╔══
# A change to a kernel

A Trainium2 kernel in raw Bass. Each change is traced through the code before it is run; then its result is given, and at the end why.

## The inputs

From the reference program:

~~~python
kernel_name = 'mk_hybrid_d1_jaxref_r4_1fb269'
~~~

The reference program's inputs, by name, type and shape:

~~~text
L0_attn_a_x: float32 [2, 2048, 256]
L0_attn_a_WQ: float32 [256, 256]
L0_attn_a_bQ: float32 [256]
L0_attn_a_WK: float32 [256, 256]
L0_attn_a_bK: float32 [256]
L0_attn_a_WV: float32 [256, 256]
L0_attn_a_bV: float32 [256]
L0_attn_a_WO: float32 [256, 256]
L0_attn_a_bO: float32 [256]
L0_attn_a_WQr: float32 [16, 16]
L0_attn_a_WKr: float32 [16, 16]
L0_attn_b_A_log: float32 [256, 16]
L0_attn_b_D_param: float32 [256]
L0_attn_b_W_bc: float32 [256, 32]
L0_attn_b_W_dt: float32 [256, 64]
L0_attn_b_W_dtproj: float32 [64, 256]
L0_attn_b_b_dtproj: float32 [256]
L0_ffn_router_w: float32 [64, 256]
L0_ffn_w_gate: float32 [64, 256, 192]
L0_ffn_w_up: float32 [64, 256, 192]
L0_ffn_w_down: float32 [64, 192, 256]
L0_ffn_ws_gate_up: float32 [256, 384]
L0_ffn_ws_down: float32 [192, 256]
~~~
╚══
### What this task involves:
Retype every line of the material exactly as given.

### Problem solution:
# A change to a kernel

A Trainium2 kernel in raw Bass. Each change is traced through the code before it is run; then its result is given, and at the end why.

## The inputs

From the reference program:

~~~python
kernel_name = 'mk_hybrid_d1_jaxref_r4_1fb269'
~~~

The reference program's inputs, by name, type and shape:

~~~text
L0_attn_a_x: float32 [2, 2048, 256]
L0_attn_a_WQ: float32 [256, 256]
L0_attn_a_bQ: float32 [256]
L0_attn_a_WK: float32 [256, 256]
L0_attn_a_bK: float32 [256]
L0_attn_a_WV: float32 [256, 256]
L0_attn_a_bV: float32 [256]
L0_attn_a_WO: float32 [256, 256]
L0_attn_a_bO: float32 [256]
L0_attn_a_WQr: float32 [16, 16]
L0_attn_a_WKr: float32 [16, 16]
L0_attn_b_A_log: float32 [256, 16]
L0_attn_b_D_param: float32 [256]
L0_attn_b_W_bc: float32 [256, 32]
L0_attn_b_W_dt: float32 [256, 64]
L0_attn_b_W_dtproj: float32 [64, 256]
L0_attn_b_b_dtproj: float32 [256]
L0_ffn_router_w: float32 [64, 256]
L0_ffn_w_gate: float32 [64, 256, 192]
L0_ffn_w_up: float32 [64, 256, 192]
L0_ffn_w_down: float32 [64, 192, 256]
L0_ffn_ws_gate_up: float32 [256, 384]
L0_ffn_ws_down: float32 [192, 256]
~~~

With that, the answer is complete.